The terms "blood plasma" or "plasma" refer to the liquid part of the blood and lymphatic fluid, which makes up about half of the volume of blood (e.g. about 50 to about 60 vol.-%). Plasma is devoid of cells, and unlike serum, has not clotted. So it contains all coagulation factors, in particular fibrinogen. It is a clear yellowish liquid comprising about 90 to about 95 vol.-% water.
The term "blood serum" or "serum" refers to the clear liquid that separates from blood when it is allowed to clot completely, and is therefore blood plasma from which in particular fibrinogen has been removed during clotting. Like plasma, serum is light yellow in color.
Molecular plasma / serum components can be classified into different groups including electrolytes, lipid metabolism substances, markers, e.g. for infections or tumors, enzymes, substrates, proteins and even pharmaceuticals and vitamins.

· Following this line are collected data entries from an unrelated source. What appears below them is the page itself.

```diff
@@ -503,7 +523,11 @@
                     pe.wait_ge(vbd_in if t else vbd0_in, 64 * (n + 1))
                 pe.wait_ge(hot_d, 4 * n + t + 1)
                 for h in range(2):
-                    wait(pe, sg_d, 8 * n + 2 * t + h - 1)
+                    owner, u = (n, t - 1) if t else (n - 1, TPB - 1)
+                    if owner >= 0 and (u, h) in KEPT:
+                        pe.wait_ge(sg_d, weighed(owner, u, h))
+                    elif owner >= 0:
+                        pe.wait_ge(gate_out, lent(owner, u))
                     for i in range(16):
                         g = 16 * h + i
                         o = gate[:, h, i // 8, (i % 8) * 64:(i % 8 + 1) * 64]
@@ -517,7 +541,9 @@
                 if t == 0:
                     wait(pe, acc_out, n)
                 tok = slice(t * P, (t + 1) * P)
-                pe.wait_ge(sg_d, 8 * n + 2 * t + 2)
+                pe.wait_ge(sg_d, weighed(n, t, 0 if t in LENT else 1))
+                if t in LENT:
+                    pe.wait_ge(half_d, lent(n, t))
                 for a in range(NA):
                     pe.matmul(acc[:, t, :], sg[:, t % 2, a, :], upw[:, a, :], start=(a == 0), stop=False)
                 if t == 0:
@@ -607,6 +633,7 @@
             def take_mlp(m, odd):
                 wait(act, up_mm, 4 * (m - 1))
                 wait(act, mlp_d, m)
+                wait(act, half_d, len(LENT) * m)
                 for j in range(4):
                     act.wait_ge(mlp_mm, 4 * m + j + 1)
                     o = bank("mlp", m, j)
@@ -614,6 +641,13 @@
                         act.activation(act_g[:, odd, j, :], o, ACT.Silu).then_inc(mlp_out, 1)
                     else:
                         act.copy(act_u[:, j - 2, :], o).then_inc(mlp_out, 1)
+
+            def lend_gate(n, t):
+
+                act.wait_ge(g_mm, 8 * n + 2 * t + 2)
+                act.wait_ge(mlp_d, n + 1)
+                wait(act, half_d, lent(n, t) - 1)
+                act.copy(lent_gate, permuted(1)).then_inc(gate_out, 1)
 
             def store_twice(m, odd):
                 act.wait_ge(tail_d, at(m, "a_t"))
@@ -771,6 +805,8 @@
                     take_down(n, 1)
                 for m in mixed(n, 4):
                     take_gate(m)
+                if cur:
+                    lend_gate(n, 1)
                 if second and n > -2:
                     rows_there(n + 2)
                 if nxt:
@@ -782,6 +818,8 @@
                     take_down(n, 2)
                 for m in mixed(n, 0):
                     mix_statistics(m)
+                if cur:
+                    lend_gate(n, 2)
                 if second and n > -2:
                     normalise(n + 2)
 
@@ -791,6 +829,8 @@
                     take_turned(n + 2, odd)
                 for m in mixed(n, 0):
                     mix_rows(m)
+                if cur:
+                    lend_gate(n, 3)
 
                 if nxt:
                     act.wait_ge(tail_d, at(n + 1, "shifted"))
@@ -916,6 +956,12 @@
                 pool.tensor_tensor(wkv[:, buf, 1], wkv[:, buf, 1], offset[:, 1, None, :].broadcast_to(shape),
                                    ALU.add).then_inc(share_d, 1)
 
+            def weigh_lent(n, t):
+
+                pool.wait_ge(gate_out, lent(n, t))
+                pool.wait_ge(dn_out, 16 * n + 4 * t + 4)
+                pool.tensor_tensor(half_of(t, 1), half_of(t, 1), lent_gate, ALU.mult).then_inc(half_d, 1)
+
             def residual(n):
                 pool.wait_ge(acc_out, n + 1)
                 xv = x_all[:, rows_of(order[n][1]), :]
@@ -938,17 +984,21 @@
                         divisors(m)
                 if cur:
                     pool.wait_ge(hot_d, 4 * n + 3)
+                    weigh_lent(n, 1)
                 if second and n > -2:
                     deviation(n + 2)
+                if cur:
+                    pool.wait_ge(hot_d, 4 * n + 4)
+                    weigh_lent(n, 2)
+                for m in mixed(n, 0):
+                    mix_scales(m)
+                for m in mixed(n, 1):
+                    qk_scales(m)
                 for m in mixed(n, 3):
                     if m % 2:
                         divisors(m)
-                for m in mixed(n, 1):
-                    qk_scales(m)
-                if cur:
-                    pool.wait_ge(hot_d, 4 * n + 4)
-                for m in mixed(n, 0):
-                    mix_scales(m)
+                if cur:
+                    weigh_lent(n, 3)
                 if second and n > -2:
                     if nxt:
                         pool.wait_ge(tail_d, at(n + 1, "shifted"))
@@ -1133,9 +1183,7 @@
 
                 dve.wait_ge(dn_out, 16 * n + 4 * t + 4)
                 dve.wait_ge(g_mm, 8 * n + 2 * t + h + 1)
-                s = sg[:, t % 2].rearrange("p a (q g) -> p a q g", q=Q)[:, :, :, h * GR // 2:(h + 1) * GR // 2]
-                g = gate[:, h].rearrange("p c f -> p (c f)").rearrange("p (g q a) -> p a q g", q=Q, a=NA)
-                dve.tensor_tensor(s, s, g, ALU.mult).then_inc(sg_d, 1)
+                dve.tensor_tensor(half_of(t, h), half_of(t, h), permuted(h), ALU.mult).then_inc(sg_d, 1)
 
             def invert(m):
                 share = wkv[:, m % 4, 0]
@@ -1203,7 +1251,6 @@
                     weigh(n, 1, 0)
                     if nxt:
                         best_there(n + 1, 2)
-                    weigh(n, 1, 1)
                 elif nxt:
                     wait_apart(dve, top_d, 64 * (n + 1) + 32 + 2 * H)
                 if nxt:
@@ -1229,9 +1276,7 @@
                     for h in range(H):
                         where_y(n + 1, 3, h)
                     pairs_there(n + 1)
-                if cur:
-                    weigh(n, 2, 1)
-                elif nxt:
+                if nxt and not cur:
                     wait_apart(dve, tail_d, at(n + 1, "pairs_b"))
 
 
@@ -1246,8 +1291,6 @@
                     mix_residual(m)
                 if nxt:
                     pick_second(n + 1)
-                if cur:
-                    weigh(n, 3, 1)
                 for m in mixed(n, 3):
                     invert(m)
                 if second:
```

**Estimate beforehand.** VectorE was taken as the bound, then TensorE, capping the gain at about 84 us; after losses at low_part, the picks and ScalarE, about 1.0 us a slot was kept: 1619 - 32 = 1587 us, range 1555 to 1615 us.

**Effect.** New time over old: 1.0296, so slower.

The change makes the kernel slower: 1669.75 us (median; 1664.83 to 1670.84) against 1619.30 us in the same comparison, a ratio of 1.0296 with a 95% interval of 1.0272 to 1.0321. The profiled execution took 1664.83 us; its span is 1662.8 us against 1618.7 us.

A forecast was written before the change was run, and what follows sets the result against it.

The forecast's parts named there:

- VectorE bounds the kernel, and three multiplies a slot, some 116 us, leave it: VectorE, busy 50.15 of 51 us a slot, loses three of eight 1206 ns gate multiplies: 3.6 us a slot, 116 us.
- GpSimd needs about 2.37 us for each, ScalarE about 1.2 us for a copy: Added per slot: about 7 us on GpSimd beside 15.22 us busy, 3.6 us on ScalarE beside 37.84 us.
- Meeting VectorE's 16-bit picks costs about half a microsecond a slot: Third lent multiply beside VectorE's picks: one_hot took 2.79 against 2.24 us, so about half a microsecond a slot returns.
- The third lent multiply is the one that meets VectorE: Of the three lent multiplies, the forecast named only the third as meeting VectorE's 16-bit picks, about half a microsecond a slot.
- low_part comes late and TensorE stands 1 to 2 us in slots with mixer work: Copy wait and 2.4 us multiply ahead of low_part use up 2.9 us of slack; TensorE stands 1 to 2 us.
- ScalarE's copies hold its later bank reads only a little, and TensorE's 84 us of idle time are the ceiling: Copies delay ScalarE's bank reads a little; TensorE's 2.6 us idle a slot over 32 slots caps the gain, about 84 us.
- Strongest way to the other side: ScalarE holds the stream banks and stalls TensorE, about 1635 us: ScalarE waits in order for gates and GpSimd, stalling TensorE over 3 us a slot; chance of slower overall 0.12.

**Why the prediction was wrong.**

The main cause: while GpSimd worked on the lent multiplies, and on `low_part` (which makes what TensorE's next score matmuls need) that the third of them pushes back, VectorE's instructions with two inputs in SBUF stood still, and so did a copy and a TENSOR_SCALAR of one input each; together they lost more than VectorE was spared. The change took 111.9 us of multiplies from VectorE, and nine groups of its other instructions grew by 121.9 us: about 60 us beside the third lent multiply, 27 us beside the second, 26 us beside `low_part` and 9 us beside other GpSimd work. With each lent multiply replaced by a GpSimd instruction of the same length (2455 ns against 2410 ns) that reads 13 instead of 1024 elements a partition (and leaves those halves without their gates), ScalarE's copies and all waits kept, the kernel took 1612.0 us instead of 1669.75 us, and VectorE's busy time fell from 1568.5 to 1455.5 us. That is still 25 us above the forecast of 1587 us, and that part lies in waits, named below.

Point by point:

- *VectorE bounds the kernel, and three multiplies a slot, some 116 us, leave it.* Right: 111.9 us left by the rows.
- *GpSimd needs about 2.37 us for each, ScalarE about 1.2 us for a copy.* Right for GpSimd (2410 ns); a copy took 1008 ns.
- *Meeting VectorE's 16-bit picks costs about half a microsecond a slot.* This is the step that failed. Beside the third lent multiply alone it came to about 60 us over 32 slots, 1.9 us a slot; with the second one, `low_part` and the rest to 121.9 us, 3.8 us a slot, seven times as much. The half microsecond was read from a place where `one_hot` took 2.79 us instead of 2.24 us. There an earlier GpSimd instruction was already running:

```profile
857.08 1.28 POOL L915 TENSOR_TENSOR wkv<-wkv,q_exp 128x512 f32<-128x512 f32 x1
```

As used herein, the term "cell-free" describes a plasma / serum sample with no or substantially no cells (erythrocytes, leucocytes, thrombocytes) in its volume that is prepared by e.g. a centrifuge. A substantially cell-free or cell-free sample is needed for a subsequent plasma / serum analysis to prevent blocking of the analysis system and to prevent color falsification within "test stripes".

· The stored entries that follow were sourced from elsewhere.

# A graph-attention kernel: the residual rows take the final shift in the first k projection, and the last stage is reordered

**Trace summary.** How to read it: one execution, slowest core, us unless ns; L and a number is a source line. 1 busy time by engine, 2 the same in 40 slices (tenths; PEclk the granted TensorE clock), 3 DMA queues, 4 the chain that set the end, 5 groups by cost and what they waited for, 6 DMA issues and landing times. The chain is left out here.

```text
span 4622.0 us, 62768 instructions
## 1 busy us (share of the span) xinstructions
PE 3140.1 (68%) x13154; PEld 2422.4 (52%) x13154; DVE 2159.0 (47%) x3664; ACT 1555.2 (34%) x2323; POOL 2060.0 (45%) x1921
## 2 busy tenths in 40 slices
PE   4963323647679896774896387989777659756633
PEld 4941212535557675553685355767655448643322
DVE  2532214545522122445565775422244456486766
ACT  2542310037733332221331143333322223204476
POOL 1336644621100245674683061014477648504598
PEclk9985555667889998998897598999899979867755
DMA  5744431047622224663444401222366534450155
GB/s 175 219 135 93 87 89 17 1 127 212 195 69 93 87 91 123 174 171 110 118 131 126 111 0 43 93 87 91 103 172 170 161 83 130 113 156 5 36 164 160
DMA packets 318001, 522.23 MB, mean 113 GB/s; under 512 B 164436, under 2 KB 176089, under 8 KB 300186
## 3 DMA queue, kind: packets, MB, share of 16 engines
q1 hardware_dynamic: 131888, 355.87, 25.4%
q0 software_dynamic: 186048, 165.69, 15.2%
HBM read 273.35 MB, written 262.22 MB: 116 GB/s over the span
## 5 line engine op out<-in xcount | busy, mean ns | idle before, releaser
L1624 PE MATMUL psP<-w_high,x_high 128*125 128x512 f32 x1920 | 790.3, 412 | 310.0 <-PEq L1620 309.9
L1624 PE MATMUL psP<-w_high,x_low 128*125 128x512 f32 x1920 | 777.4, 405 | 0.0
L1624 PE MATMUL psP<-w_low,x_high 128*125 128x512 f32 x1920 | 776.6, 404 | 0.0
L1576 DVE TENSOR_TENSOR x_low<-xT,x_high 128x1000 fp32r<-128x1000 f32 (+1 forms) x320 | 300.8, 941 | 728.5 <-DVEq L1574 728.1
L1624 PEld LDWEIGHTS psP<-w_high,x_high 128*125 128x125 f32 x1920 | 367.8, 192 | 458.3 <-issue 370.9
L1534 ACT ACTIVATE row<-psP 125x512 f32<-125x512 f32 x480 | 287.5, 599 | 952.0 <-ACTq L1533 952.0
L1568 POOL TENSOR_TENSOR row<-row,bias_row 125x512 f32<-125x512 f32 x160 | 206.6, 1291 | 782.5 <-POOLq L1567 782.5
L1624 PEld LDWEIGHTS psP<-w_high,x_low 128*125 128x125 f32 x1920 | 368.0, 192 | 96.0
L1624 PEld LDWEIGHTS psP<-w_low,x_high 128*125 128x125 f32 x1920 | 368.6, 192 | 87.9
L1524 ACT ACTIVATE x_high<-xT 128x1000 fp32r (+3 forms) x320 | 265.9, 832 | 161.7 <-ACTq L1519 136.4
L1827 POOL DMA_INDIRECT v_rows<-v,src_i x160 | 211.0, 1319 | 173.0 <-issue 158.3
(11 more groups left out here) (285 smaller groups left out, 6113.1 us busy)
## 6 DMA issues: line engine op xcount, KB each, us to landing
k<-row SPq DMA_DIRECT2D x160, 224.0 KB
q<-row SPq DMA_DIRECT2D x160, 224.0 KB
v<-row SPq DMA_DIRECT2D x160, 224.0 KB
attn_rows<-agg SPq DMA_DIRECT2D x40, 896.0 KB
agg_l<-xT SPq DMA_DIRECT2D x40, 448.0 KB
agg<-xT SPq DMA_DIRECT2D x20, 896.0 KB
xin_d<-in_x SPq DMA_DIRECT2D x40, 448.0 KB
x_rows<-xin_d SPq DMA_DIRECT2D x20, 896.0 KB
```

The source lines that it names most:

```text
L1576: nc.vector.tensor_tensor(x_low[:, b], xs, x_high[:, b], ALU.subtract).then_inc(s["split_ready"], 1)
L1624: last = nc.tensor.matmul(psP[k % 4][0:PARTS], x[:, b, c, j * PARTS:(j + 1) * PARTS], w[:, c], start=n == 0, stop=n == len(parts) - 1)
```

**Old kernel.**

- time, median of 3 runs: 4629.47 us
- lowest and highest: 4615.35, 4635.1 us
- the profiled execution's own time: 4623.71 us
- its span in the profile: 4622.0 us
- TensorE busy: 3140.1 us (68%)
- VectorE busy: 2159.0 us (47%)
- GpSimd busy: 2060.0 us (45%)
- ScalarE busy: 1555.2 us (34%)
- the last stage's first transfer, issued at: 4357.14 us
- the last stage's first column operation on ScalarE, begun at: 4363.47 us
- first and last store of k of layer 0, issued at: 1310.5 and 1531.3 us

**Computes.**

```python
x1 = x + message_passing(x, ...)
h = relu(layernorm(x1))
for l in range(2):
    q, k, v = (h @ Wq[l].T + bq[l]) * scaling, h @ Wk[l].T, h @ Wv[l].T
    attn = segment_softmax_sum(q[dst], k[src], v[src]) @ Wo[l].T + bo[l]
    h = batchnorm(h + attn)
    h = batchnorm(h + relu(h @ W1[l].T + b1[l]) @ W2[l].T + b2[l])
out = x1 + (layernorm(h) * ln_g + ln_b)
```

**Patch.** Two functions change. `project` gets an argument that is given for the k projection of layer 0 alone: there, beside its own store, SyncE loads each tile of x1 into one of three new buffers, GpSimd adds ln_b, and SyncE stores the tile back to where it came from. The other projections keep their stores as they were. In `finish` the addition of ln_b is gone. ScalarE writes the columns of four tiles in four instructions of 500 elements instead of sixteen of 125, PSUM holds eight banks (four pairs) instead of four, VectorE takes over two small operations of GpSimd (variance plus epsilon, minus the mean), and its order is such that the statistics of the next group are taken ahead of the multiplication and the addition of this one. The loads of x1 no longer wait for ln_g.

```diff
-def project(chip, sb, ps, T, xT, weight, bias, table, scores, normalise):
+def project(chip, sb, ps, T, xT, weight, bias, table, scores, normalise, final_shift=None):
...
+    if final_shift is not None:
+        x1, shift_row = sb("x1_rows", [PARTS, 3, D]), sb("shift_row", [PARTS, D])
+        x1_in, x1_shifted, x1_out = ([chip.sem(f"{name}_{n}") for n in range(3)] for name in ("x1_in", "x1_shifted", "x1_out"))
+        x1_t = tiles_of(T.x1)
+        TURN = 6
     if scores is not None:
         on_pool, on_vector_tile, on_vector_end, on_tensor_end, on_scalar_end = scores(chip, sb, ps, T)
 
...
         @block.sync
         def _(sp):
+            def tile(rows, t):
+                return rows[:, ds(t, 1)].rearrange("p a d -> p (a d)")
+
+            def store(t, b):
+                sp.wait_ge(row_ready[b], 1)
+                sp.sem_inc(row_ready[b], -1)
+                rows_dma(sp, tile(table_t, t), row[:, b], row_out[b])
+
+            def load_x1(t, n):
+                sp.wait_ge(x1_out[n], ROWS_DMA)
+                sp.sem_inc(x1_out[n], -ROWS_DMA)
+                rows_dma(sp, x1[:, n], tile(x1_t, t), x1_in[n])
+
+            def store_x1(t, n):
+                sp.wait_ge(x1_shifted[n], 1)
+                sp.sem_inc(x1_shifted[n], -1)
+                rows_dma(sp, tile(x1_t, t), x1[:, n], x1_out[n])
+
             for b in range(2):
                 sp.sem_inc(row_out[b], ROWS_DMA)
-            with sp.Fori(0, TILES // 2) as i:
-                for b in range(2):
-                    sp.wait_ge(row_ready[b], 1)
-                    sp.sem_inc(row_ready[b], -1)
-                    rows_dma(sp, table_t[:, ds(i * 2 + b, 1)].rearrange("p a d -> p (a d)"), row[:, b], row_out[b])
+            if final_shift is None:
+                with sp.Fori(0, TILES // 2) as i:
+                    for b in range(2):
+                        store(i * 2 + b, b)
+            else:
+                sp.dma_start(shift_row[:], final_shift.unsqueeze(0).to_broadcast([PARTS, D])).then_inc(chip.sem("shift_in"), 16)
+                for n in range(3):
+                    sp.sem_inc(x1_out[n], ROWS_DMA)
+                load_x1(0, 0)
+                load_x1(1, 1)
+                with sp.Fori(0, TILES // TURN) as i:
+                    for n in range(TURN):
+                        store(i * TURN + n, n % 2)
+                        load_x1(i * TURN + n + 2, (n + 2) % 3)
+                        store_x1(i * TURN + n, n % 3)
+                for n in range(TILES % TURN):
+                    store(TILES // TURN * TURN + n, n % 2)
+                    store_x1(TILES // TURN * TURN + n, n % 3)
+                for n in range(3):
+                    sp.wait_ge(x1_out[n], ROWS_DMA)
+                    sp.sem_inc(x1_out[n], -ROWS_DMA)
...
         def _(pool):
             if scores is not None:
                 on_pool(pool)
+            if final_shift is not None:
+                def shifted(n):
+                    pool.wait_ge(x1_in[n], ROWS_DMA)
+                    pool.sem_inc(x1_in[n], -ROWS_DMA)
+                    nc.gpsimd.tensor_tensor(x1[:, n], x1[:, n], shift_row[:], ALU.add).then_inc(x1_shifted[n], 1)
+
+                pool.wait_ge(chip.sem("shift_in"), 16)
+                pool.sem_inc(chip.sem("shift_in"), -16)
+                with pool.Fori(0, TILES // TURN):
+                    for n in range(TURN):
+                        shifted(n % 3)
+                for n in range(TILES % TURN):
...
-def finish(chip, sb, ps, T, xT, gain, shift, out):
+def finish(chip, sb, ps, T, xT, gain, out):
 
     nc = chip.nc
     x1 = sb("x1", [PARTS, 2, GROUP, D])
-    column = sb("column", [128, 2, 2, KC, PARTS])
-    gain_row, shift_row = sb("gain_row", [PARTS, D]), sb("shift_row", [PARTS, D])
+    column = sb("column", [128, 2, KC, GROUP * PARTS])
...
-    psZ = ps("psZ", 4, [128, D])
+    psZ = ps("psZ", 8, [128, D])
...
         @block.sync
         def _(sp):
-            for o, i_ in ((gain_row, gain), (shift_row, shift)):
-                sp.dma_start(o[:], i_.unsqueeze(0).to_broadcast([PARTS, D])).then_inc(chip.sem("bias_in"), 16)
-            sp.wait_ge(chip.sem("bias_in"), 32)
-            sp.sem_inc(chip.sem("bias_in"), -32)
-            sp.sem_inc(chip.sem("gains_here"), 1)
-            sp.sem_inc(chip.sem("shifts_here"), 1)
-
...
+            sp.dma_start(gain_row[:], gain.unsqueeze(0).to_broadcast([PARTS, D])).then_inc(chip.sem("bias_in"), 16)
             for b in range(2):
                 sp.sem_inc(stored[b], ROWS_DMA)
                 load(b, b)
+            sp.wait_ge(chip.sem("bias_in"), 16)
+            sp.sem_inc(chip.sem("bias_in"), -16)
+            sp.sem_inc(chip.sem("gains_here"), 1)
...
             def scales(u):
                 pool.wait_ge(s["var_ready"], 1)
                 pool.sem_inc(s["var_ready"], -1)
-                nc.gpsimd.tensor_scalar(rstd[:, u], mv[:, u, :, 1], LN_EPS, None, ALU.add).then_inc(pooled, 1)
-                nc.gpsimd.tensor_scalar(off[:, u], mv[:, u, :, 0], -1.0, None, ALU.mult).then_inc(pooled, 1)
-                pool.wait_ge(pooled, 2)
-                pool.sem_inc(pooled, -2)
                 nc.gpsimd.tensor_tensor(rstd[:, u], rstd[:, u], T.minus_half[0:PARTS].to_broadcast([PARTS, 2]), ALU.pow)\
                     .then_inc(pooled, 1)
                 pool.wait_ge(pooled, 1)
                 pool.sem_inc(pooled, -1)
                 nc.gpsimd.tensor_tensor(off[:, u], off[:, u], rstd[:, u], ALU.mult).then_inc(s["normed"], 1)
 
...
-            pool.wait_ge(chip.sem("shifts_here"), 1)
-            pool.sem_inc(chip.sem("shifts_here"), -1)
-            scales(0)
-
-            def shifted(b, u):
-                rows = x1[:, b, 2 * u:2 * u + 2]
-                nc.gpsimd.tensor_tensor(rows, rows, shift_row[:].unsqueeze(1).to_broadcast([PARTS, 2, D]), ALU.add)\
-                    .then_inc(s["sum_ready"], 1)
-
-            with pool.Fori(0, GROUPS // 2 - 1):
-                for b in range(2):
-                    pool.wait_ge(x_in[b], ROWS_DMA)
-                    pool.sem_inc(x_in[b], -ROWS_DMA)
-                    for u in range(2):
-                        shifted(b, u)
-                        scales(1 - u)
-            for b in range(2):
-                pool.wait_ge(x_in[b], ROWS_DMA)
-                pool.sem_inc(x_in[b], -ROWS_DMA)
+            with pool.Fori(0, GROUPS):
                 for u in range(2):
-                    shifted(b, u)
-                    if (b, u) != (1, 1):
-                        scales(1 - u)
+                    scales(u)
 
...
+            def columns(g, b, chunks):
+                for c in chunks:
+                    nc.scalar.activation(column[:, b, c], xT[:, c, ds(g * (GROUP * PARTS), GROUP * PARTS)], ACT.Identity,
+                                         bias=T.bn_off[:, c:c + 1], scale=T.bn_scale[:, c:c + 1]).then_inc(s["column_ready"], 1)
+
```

For the plasma analysis performed with the plasma, which is obtained by filtration or by pressing out liquid out of the filter medium, the following analytes may be chosen which comprise the relevant molecular groups. The reference concentration ranges of these chosen analytes for whole blood with heparin stabilization depend on the applied measurement technique. The following exemplary reference concentration ranges of these chosen analytes are obtained by the analysis device "Dimension" from Siemens.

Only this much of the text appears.